This is the season that we are reminded…

By Barbara Morris

After hearing so many reports about the way Mardi Gras was being celebrated (I’m not talking about the merrymaking, but about the criminal acts), the arrival or the season of Lent is welcomed in many quarters.

This is the season that we are reminded that those who try to do the right thing are often unfairly judged. We see that often in our own midst and wonder why such things happen, if they can be changed, and how can we help.

Some time ago, I attended a Town Hall Meeting at the Susan B. Anthony School. Outside, protesters held signs decrying the planned construction of a minor league stadium to be built at St. John’s University. Inside, the auditorium was packed to over-flowing. Mayor Giuliani arrived to face an at least partially hostile audience. As he walked down the aisle, he was followed, one by one, by his various commissioners — all or whom were there to give informed answers and, when possible, help that was being sought.

Suddenly, the audience was on its feet, cheering and clapping. One might have thought some miracle had occurred. Actually, what had happened was that the Commissioner of the Parks and Recreation Department, Henry J. Stern, had joined the group on his way to the front or the auditorium. Each of the people who had come to address our various issues was deserving of our thanks. Commissioner Stern, however, had earned that very special tribute.

Over the years, Commissioner Stern, in his own, unique way, has enlisted a huge army of willing volunteers. I am one or them. He hints that something should be done, and, before you know it, the job has been accomplished — whether the work is hard or dirty, or even in weather that would make the weak of will stay in bed. Loyalty is part of it. Working with someone who knows his business is part of it.

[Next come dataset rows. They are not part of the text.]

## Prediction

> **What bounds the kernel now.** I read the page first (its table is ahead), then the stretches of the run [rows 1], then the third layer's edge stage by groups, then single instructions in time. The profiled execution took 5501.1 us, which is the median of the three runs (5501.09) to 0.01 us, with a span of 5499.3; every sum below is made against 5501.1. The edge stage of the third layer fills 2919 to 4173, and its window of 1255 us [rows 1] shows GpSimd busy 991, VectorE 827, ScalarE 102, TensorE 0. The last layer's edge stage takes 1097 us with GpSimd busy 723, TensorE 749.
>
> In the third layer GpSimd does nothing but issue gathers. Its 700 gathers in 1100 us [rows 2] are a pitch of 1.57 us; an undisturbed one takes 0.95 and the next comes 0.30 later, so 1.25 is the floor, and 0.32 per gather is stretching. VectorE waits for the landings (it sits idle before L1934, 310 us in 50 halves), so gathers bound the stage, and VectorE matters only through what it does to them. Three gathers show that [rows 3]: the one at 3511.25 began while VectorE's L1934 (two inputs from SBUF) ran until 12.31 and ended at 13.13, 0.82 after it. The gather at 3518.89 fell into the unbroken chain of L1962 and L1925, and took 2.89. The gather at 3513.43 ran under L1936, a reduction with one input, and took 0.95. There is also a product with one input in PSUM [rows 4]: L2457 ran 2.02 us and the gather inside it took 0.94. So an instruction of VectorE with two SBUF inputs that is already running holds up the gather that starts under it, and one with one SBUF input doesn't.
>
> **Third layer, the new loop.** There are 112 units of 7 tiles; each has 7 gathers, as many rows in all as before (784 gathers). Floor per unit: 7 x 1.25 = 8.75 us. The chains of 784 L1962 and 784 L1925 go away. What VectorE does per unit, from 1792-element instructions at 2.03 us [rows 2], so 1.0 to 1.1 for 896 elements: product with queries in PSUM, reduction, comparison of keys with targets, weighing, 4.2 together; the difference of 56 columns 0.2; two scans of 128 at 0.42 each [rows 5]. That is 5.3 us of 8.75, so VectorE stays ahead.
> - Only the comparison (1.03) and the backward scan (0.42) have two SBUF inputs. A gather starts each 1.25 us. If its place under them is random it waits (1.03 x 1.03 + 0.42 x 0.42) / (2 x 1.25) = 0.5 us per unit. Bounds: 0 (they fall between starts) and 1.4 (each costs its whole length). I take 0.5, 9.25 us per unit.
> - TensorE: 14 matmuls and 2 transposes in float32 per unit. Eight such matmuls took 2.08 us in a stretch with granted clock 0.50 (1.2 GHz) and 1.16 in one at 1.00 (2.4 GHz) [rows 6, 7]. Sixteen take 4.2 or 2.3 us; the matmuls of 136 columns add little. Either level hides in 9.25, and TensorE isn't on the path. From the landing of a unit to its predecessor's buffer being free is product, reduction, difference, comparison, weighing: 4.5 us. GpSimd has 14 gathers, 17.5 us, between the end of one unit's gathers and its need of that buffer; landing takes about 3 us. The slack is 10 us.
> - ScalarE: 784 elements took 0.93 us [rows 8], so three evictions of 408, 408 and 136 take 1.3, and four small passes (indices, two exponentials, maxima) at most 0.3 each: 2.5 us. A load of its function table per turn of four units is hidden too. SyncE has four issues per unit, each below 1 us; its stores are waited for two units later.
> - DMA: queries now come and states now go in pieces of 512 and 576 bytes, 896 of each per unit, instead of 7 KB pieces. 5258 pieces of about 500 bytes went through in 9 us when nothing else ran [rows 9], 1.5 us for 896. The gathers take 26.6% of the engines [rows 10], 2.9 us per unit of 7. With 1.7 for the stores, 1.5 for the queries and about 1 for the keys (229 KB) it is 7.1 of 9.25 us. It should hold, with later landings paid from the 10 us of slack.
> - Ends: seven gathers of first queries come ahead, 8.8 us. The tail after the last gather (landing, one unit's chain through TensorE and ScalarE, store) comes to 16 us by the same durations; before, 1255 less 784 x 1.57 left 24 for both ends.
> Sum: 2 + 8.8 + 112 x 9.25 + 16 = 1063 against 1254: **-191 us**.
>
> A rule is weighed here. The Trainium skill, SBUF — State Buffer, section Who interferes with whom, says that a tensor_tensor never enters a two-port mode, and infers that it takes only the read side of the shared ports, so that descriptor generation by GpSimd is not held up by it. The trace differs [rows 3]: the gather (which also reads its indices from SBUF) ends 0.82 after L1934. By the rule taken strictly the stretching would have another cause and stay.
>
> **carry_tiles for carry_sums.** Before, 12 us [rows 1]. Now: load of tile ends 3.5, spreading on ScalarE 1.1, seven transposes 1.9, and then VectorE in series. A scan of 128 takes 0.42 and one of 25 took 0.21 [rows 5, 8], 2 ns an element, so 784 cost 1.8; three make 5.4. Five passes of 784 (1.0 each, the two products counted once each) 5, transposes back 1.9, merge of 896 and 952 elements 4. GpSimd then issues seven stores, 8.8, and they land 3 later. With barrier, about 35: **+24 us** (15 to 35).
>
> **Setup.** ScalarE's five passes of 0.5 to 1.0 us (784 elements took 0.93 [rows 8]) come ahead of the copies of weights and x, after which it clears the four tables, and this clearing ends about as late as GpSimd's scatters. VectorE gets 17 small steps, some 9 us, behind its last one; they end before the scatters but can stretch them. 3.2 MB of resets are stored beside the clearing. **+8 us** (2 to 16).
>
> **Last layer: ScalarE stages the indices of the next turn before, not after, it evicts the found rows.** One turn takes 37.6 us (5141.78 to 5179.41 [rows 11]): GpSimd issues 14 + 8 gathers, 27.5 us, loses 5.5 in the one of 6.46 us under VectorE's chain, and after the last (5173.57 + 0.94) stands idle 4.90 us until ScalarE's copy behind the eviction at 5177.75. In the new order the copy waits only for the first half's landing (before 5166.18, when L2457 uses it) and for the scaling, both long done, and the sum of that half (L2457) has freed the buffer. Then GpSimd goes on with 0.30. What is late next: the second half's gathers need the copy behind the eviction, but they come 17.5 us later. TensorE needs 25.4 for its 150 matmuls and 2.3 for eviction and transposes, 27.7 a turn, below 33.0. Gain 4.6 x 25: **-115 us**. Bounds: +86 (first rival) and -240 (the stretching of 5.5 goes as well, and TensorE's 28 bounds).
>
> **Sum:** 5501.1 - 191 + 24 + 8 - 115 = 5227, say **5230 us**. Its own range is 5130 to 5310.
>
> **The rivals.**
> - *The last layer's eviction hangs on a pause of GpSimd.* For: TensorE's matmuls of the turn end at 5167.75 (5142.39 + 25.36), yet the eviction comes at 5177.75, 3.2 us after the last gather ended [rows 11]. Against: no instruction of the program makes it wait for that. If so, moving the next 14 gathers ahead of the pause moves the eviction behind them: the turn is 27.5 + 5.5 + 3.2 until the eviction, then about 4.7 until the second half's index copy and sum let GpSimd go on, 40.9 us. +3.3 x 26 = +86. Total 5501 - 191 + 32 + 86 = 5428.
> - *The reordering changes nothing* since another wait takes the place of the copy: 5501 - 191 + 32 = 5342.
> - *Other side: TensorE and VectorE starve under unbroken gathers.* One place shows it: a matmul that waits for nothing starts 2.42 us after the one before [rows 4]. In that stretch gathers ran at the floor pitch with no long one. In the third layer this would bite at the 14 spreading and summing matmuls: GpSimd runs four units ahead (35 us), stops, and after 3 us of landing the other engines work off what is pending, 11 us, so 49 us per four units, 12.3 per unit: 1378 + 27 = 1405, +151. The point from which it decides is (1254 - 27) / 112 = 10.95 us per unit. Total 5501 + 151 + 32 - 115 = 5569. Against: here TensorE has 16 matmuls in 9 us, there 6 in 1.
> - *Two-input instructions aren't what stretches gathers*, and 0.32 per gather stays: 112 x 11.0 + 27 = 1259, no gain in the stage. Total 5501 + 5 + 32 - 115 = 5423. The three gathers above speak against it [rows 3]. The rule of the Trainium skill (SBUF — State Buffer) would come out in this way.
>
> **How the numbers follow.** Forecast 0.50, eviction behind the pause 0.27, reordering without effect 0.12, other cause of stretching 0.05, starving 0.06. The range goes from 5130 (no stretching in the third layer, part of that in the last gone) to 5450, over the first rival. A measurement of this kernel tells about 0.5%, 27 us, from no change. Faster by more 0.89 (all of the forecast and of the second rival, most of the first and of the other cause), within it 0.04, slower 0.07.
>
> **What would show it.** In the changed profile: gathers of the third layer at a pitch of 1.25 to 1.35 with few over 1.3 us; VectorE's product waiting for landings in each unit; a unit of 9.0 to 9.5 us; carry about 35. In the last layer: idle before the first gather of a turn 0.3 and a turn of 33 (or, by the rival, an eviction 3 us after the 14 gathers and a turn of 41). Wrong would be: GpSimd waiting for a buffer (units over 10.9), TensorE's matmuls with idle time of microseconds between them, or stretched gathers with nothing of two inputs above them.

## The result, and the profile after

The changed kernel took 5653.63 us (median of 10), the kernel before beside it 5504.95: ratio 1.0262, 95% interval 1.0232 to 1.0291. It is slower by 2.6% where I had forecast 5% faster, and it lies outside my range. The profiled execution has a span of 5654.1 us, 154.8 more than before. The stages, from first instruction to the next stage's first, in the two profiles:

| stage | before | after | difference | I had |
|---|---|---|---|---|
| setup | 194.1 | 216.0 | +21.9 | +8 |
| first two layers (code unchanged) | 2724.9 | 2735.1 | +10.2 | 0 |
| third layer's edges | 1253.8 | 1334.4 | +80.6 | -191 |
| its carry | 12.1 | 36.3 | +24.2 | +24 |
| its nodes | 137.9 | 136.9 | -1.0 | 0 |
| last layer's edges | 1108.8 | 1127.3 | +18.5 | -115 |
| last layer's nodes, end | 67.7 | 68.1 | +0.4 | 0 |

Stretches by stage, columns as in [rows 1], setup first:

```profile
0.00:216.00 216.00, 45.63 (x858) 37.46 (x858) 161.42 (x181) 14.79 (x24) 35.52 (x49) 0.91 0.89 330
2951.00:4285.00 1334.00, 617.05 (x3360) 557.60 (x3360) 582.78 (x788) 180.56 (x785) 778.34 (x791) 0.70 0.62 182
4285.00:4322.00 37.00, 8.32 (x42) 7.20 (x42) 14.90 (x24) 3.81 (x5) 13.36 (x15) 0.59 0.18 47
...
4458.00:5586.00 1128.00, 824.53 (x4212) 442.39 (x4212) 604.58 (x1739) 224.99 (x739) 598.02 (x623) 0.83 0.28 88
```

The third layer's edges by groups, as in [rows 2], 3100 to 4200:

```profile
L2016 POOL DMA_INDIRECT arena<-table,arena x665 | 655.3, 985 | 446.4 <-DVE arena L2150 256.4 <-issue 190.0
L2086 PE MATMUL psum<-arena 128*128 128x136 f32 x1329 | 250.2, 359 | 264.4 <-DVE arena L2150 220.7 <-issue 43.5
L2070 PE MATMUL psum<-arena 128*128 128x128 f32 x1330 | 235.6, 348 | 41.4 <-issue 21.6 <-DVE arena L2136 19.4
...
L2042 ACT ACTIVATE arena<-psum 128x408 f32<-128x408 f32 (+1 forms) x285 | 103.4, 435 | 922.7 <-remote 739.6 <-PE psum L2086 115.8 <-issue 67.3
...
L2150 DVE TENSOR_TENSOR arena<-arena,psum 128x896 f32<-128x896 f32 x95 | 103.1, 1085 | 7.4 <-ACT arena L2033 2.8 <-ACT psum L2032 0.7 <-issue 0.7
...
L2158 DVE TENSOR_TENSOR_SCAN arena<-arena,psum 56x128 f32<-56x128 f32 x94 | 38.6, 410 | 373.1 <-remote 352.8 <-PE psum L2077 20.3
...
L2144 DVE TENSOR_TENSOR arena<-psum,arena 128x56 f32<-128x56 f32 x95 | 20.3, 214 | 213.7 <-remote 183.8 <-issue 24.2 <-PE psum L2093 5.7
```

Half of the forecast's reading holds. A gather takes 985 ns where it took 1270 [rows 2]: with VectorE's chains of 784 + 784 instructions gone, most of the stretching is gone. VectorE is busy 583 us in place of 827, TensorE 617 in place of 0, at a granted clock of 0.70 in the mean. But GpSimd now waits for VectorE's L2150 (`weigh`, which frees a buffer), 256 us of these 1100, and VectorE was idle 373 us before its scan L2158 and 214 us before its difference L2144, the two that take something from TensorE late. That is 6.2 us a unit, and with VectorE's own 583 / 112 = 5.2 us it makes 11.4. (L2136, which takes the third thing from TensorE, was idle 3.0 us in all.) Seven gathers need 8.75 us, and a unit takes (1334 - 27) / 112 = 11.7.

Working with someone who knows how to make work interesting and fun is also part of it. And having someone make you proud and appreciated after hard work is still more of it. As if that isn’t enough, he shares his own, very precious best friend, Boomer, with us — and what a treat that is! Through Commissioner Stern’s years of service, this city of ours had gray cement magically polished, facet by facet, into sparkling little gems of parks that not only please the eye and provide rest for the weary, but help clean the atmosphere and provide recreation in as safe an environment as possible.

Some of the tasks he has had before him, (and still has), have been almost too overwhelming to ponder: the Asian Longhorn Beetle, ugly, silently, boring holes deep into the trunks or our valuable woodlands, preparing to spread further once their larvae mature.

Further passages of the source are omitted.